The poster was presented by Roger Peverill of the Monash Cardiovascular Research Centre at Monash University, Australia, on Friday at IARC, the International Ataxia Research Conference that concludes in Pisa, Italy, on Saturday. It was titled “A unique pattern of left ventricular remodeling in Friedreich ataxia (FRDA) related to frataxin deficiency?”
Cardiac disease is a common feature of Friedreich’s ataxia (FA), and often manifests as left ventricular hypertrophy, an increase in the thickness of the wall and septum of the heart’s left ventricle. Eventually, patients progress to heart failure.
The geometric changes in the heart of FA patients, however, are complex and often differ from diseases like hypertensive heart disease or cardiomyopathies. Differences can also be found between adults and children with FA.
In the study, the team sought to define these left ventricular geometric changes.
A total 174 FA patients (52 children and 122 adults) underwent an echocardiography, a scan that allows scientists and doctors to look at the heart and nearby blood vessels. A series of heart measurements were also recorded, including parameters related to the heart’s left ventricle, and its wall thickness, length, volume and mass.
Patients showed normal left ventricular ejection fraction, an important test to determine how well the heart is pumping blood and one used in diagnosing and monitoring heart failure. A normal left ventricular ejection fraction is usually between 50 to 75 percent.

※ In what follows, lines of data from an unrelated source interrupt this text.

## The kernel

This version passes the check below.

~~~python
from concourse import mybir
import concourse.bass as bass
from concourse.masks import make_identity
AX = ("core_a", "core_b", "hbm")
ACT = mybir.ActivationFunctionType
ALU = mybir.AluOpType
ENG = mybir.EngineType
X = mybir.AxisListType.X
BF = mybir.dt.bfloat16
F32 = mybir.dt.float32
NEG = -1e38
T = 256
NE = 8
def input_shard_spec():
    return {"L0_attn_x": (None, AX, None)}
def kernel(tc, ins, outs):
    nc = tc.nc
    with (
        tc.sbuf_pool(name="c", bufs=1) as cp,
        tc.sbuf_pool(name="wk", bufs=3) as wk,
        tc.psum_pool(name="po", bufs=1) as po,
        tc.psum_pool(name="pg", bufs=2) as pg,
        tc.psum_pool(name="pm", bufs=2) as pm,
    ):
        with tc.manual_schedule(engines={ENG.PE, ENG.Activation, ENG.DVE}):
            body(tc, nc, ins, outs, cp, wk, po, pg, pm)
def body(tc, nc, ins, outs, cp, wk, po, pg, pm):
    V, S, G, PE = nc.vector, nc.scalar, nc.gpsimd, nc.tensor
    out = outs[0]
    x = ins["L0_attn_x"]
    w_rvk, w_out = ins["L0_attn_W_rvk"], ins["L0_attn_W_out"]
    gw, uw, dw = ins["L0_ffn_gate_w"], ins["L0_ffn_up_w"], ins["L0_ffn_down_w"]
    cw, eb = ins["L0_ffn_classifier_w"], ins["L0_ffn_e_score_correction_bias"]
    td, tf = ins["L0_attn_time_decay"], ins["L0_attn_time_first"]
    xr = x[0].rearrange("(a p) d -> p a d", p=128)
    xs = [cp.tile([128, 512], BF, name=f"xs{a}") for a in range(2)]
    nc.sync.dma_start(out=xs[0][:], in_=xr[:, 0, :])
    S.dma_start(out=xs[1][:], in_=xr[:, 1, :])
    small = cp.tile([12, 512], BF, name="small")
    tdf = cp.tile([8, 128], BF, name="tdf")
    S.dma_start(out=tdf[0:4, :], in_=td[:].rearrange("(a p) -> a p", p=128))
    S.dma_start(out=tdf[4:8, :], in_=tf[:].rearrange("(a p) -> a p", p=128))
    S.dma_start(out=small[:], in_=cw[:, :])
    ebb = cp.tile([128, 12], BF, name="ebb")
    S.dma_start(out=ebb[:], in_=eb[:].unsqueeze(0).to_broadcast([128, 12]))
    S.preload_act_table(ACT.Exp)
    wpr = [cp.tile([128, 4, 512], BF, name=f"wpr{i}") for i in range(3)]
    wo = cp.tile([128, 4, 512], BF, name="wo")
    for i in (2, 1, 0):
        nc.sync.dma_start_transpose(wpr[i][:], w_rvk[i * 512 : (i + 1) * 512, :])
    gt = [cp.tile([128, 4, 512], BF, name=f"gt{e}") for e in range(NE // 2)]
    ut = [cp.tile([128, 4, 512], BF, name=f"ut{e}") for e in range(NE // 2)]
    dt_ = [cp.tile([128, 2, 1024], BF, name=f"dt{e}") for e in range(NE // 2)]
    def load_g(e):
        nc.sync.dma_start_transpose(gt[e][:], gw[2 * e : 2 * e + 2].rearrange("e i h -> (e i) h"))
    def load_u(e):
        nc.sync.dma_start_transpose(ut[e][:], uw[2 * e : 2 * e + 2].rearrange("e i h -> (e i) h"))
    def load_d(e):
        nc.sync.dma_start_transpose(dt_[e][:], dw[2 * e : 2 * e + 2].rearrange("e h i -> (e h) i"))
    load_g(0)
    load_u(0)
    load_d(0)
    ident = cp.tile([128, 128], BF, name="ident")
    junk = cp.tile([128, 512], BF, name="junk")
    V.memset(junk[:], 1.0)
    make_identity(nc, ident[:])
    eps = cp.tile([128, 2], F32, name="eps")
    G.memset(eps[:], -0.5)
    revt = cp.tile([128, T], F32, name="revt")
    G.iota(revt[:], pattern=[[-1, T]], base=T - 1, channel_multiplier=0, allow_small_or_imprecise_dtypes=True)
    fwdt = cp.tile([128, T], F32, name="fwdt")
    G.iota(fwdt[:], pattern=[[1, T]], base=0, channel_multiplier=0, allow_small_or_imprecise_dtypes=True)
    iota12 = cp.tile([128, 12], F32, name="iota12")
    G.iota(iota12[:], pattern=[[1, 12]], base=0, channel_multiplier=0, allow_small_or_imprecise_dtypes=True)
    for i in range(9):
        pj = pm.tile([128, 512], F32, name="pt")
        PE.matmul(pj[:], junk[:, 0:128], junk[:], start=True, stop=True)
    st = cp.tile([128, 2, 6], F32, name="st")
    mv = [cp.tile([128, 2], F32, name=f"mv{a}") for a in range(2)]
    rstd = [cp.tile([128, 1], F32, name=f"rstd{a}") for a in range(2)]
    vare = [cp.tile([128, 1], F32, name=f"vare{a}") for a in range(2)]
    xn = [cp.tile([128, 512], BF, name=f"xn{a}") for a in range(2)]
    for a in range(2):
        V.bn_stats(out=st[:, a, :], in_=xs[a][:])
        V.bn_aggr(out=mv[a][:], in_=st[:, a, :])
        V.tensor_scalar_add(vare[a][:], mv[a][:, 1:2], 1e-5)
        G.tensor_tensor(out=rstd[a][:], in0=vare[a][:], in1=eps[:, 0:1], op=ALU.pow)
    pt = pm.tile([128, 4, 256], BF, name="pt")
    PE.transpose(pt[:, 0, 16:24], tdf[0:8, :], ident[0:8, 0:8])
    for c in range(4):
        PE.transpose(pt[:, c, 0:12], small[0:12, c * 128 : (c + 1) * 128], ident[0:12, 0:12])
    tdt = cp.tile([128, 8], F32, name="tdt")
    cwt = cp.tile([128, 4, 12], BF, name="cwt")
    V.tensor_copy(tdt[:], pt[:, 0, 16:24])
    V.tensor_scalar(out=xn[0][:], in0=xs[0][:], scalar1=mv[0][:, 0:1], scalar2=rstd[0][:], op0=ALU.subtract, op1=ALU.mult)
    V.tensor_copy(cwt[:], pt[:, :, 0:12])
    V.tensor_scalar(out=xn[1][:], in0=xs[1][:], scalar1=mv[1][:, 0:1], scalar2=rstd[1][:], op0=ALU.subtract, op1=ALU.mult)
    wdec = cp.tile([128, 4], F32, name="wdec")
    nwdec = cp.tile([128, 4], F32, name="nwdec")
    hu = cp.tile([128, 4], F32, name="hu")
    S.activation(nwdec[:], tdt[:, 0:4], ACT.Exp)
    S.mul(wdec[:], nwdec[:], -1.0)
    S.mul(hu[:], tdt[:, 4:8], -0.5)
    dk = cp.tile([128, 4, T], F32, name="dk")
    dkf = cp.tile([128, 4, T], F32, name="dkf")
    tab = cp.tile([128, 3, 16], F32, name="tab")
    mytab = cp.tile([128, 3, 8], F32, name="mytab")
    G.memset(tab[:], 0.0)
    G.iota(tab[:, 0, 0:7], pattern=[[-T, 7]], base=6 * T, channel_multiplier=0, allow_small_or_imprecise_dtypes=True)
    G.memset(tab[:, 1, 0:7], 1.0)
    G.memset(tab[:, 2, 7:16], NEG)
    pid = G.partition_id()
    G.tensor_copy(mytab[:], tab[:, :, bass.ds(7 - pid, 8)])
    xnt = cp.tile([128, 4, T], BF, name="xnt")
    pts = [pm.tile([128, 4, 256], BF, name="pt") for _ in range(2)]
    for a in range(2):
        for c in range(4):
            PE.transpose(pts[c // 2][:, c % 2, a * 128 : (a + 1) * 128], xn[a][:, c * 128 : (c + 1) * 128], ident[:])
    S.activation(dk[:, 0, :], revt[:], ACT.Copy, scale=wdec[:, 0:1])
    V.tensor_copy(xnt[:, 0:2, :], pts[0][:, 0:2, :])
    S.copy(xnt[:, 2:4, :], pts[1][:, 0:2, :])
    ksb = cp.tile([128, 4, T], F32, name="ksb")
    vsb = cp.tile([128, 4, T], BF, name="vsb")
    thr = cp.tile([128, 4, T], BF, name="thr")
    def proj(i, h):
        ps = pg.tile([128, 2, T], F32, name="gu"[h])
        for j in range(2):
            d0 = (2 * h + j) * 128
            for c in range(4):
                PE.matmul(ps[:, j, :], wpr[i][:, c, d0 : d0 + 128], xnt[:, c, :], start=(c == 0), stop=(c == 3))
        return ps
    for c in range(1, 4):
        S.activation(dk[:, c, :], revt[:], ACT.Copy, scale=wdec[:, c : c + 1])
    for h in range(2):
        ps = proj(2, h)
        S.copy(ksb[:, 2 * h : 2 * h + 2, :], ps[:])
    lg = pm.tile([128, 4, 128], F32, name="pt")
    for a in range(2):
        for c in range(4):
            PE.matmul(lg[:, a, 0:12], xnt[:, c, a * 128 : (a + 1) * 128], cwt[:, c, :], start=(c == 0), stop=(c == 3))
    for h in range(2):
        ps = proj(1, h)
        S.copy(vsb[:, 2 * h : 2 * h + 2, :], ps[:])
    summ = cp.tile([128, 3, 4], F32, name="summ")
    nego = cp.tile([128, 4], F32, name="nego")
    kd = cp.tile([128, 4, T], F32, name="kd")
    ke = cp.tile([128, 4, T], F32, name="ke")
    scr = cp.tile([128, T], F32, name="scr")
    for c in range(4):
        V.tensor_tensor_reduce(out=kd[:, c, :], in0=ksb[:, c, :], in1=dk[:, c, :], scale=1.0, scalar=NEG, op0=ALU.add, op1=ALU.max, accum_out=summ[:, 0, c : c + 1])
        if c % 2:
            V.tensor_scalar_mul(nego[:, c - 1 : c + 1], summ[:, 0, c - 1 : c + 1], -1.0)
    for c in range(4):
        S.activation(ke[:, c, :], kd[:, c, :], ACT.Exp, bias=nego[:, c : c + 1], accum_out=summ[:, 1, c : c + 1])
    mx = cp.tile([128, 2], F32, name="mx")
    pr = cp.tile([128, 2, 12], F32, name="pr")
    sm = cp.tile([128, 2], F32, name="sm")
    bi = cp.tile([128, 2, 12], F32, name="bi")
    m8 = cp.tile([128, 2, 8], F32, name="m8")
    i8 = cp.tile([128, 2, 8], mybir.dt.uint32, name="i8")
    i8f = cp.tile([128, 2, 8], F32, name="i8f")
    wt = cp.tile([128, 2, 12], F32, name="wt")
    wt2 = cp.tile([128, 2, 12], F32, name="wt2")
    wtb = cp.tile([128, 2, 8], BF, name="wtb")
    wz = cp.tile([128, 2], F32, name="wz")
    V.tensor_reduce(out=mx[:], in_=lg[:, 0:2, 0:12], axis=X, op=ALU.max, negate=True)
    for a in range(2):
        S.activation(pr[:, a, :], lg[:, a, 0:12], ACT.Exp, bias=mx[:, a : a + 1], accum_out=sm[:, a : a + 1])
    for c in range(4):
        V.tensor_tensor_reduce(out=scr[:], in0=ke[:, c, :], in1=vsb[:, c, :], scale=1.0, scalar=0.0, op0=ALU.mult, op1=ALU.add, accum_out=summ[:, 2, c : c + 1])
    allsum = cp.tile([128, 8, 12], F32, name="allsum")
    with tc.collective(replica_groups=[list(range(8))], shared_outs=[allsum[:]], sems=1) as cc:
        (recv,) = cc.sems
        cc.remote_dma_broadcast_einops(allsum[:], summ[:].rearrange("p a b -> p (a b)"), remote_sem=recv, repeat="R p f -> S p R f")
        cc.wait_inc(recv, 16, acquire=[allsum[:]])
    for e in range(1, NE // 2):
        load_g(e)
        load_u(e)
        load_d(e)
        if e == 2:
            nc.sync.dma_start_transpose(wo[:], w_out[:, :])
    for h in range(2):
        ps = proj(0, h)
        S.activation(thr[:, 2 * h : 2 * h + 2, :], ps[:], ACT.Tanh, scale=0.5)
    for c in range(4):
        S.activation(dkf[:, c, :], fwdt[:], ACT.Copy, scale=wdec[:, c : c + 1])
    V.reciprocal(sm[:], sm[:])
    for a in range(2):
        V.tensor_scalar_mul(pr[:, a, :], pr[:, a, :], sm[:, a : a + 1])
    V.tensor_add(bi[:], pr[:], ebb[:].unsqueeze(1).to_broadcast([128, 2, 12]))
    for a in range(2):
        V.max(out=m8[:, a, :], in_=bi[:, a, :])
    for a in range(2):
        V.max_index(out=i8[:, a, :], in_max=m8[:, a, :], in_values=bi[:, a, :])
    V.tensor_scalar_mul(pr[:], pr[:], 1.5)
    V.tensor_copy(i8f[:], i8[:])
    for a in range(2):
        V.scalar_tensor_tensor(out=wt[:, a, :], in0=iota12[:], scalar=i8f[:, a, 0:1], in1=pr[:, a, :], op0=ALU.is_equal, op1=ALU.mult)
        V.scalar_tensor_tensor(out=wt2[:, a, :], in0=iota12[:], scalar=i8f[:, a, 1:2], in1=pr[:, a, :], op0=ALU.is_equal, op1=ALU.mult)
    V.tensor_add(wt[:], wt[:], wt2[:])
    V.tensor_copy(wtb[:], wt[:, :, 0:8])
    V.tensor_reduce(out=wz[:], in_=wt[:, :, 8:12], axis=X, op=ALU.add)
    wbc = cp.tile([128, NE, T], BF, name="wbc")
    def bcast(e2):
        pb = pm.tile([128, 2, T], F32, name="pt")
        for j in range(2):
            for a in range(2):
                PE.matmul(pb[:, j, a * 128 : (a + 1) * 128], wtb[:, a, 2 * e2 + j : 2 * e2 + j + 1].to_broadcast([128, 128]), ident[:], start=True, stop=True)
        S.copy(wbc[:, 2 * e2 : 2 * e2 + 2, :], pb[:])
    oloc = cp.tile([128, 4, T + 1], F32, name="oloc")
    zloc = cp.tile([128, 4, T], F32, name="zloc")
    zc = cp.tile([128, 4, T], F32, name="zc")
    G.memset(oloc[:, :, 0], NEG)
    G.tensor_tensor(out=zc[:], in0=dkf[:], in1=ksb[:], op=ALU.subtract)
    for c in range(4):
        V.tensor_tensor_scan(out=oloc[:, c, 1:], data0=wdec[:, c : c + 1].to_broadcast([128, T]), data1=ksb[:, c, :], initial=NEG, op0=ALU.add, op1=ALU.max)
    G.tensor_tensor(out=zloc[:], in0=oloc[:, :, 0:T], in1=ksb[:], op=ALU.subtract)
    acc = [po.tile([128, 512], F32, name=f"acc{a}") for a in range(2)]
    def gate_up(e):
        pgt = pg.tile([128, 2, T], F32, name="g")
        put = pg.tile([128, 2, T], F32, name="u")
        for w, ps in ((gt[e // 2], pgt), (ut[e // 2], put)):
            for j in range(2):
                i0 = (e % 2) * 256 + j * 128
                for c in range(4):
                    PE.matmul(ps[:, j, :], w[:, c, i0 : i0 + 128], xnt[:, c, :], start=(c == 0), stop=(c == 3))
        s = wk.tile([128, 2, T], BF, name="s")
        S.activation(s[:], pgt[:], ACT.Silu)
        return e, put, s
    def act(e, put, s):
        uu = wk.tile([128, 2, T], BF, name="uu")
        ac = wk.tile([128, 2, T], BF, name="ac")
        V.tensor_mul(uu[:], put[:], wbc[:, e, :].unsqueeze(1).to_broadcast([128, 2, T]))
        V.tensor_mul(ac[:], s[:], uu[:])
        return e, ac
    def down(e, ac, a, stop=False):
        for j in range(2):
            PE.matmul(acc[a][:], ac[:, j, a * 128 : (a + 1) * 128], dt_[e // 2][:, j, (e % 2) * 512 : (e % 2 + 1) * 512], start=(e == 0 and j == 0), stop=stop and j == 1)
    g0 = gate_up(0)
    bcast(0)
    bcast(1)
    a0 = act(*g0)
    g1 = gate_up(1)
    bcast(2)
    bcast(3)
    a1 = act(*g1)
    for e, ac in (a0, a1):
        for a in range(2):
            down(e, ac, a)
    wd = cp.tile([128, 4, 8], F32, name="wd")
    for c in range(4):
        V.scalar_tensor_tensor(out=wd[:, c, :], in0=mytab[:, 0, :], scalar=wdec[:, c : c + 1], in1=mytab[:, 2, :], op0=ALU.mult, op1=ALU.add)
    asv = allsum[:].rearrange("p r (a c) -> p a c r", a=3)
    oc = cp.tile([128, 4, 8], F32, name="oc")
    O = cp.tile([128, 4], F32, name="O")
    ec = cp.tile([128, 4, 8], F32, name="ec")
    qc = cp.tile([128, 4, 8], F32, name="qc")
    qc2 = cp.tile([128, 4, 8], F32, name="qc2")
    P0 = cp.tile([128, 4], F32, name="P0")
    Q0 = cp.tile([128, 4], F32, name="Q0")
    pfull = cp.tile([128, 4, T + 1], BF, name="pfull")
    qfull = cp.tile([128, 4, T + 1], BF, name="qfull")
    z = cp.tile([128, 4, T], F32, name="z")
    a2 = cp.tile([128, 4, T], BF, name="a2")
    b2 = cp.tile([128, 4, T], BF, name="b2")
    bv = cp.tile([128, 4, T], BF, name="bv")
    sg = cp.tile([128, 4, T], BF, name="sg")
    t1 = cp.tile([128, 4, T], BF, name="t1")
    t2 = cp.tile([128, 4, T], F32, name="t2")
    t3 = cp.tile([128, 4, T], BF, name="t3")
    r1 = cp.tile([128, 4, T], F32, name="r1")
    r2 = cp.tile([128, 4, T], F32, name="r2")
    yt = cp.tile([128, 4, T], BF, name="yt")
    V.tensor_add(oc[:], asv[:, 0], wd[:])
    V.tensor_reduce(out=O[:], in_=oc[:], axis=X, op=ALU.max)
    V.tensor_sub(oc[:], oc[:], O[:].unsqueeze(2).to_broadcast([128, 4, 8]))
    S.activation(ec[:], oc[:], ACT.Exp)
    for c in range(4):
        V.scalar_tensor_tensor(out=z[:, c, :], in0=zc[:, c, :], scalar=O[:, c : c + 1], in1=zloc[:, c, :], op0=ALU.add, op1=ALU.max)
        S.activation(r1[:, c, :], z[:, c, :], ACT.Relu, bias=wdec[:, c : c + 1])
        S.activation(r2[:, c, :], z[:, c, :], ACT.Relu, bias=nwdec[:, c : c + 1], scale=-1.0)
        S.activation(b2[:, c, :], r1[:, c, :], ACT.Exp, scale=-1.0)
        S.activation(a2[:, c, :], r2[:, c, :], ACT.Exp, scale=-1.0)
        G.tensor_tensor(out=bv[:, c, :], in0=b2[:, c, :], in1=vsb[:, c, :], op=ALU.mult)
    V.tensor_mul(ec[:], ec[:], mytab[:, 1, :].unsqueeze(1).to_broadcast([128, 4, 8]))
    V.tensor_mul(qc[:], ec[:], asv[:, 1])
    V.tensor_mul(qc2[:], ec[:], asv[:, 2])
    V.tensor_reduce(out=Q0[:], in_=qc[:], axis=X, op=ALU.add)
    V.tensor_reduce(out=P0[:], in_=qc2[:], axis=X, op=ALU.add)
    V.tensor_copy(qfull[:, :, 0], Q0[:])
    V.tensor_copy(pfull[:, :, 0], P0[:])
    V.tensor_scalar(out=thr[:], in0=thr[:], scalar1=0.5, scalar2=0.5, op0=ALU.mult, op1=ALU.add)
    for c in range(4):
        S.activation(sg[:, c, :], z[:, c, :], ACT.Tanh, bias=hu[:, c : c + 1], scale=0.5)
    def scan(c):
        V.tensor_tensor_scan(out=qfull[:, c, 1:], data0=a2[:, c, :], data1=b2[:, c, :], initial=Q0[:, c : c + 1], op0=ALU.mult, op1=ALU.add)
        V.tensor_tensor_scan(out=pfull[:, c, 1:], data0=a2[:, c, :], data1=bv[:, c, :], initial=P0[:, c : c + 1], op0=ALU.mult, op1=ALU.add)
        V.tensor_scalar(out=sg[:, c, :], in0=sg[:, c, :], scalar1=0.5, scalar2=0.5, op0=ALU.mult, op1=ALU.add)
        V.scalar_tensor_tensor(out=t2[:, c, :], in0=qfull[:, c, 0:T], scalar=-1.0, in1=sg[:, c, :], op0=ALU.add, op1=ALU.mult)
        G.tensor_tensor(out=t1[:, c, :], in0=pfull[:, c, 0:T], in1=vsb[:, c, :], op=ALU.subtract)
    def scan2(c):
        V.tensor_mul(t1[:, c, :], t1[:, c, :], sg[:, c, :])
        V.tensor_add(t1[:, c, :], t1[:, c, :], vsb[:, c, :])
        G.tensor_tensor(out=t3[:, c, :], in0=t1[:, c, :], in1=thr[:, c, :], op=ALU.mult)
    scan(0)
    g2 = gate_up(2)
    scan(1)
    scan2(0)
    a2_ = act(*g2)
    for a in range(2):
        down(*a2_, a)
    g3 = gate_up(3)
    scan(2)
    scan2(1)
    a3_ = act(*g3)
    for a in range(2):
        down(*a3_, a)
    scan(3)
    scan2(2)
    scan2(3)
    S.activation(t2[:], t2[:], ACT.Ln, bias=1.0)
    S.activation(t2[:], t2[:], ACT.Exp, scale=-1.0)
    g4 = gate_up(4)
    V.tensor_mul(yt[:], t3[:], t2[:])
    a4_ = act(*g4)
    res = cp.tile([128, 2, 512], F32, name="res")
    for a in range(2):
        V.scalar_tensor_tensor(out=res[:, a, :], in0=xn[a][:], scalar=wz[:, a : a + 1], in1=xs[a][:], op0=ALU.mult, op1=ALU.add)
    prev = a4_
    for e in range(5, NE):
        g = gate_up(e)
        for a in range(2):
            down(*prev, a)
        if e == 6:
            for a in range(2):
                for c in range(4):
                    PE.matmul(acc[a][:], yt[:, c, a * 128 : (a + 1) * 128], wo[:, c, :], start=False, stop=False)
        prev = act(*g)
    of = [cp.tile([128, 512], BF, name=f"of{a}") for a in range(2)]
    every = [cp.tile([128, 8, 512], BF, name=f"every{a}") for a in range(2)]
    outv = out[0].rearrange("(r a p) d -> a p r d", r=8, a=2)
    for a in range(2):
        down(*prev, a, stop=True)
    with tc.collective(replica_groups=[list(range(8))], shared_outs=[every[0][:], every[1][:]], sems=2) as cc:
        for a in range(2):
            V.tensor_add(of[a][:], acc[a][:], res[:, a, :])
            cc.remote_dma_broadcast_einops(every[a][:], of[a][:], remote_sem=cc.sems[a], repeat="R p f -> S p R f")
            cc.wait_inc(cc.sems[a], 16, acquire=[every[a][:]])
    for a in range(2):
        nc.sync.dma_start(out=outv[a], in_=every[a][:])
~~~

After adjusting for patients’ age and sex, the researchers found that a larger GAA expansion (the mutation in the frataxin gene that causes FA) correlated with a decrease in several left ventricular parameters, including internal and external diameter, length and volume.
GAA expansion, however, was not associated with septal wall thickness, posterior wall thickness, or left ventricular mass.
All correlations were observed only in adults; none were evident in the children.
“In FRDA [Friedreich’s ataxia], the degree of genetic abnormality is associated with a smaller left ventricle in adults, but no direct relationship with wall thickness or left ventricular mass is evident,” the poster concluded. “An explanation for the variable findings of previous studies may be the lack of similar correlations in children.”